If sin was a choice, than the idea of perfection was possible, for an individual and even for society. The Second Great Awakening spawned hundreds of reform societies, many of them dominated by women, that saw their Christian faith as the impetus for reforming American society to make it perfect and ready for Christ’s second coming. Abolition of slavery, women’s suffrage, missionary societies, Bible tract societies, prison reform, and temperance were some of the most popular reform societies in America’s early republic. Some worked to change individual minds and others worked to change legislation. In the temperance movement, for example, some attempted to pass laws that banned alcohol sales or production and even consumption. Others spent their time at taverns, encouraging the patrons to sign individual pledges to resist alcohol consumption and commit their lives to God.
The Populist and Progressive movements of the late 19th century and early 20th century reflected deep concerns about American society.
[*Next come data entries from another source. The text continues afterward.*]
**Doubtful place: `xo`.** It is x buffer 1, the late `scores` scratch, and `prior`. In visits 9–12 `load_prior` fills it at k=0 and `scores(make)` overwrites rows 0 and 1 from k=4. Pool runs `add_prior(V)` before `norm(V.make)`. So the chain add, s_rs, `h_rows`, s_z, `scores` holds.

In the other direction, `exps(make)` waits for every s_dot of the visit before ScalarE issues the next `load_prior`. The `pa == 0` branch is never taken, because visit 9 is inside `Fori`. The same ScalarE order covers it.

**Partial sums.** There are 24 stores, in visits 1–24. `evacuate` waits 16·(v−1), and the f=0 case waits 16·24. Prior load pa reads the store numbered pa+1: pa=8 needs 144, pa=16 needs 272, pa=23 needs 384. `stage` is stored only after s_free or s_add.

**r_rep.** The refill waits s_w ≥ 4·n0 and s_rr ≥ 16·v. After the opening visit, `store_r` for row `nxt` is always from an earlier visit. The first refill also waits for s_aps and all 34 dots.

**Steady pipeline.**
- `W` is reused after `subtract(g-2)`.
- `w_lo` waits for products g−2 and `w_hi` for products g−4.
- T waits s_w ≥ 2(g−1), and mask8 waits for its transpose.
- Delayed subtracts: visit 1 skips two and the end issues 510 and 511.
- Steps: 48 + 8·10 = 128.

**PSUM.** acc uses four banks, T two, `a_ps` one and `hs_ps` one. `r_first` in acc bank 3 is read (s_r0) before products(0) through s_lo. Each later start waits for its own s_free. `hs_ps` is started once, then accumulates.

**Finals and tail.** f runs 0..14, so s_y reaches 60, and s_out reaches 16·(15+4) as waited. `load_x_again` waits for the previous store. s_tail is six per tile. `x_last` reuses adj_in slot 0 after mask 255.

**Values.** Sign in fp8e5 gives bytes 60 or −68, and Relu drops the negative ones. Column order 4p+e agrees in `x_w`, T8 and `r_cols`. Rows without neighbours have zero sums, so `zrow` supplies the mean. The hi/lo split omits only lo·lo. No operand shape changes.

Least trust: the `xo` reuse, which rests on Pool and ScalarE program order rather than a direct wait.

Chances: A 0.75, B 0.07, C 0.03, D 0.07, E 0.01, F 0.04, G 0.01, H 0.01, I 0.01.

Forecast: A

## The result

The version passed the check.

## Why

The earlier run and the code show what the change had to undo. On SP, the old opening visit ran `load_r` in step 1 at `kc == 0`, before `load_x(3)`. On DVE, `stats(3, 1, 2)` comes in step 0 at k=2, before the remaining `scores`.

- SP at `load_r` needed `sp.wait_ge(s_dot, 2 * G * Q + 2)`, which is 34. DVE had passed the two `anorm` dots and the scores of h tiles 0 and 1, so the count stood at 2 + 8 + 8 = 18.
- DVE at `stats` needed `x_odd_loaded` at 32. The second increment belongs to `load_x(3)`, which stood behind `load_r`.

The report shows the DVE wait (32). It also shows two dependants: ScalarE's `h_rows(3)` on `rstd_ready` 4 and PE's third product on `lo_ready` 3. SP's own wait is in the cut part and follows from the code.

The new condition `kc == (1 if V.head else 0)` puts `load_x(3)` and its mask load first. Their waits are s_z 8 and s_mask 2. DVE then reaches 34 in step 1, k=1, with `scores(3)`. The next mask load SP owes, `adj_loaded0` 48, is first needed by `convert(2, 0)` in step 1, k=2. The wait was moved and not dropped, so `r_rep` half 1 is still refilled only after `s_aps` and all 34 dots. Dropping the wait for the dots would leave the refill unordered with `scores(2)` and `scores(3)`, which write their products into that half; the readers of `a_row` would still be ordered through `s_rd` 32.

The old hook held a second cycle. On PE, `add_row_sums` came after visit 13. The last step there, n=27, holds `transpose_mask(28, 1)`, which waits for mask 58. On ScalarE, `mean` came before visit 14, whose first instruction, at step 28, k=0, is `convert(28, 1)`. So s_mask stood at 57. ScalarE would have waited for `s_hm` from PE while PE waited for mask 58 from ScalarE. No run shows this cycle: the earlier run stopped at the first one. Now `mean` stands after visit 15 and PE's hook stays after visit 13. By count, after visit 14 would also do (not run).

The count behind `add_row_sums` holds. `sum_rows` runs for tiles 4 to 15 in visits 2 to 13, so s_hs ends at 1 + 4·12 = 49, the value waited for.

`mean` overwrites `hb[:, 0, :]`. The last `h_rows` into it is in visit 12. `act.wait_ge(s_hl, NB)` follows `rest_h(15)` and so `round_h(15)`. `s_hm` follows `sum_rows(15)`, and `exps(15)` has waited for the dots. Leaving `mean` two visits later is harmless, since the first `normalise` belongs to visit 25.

The industrial revolution, mass urbanization and massive influxes of immigrants fundamentally altered the United States and pushed Americans to think about American society in new ways. According to Richard Hofstadter, author of the influential book, The Age of Reform, the Populists were the displaced elite of the idealized and virtuous farmers that used morality to appeal to agrarian myth in order to reform the system by getting the government to preserve the agrarian economic system instead of an urban, immigrant industrialized vision of the United States. While there is not one lone narrative of the Progressive Era, the key ideas included government intervention and the end of a laissez faire economic system by instituting government regulation of the marketplace and the economy, a critical change with direct continuity to the New Deal era and push for civil rights in the later 20th century. The Progressive Era also saw the rise of a professional ‘expert bureaucracy’ and enormous growth of administrative government, the increasingly public role of women in promoting public sentiments of social reform, and key changes in the relationship between Americans and their government. Americans, regardless of their political affiliations, lobbied, formed interest groups, and demonstrated their concerns about society and expected the government to fix society.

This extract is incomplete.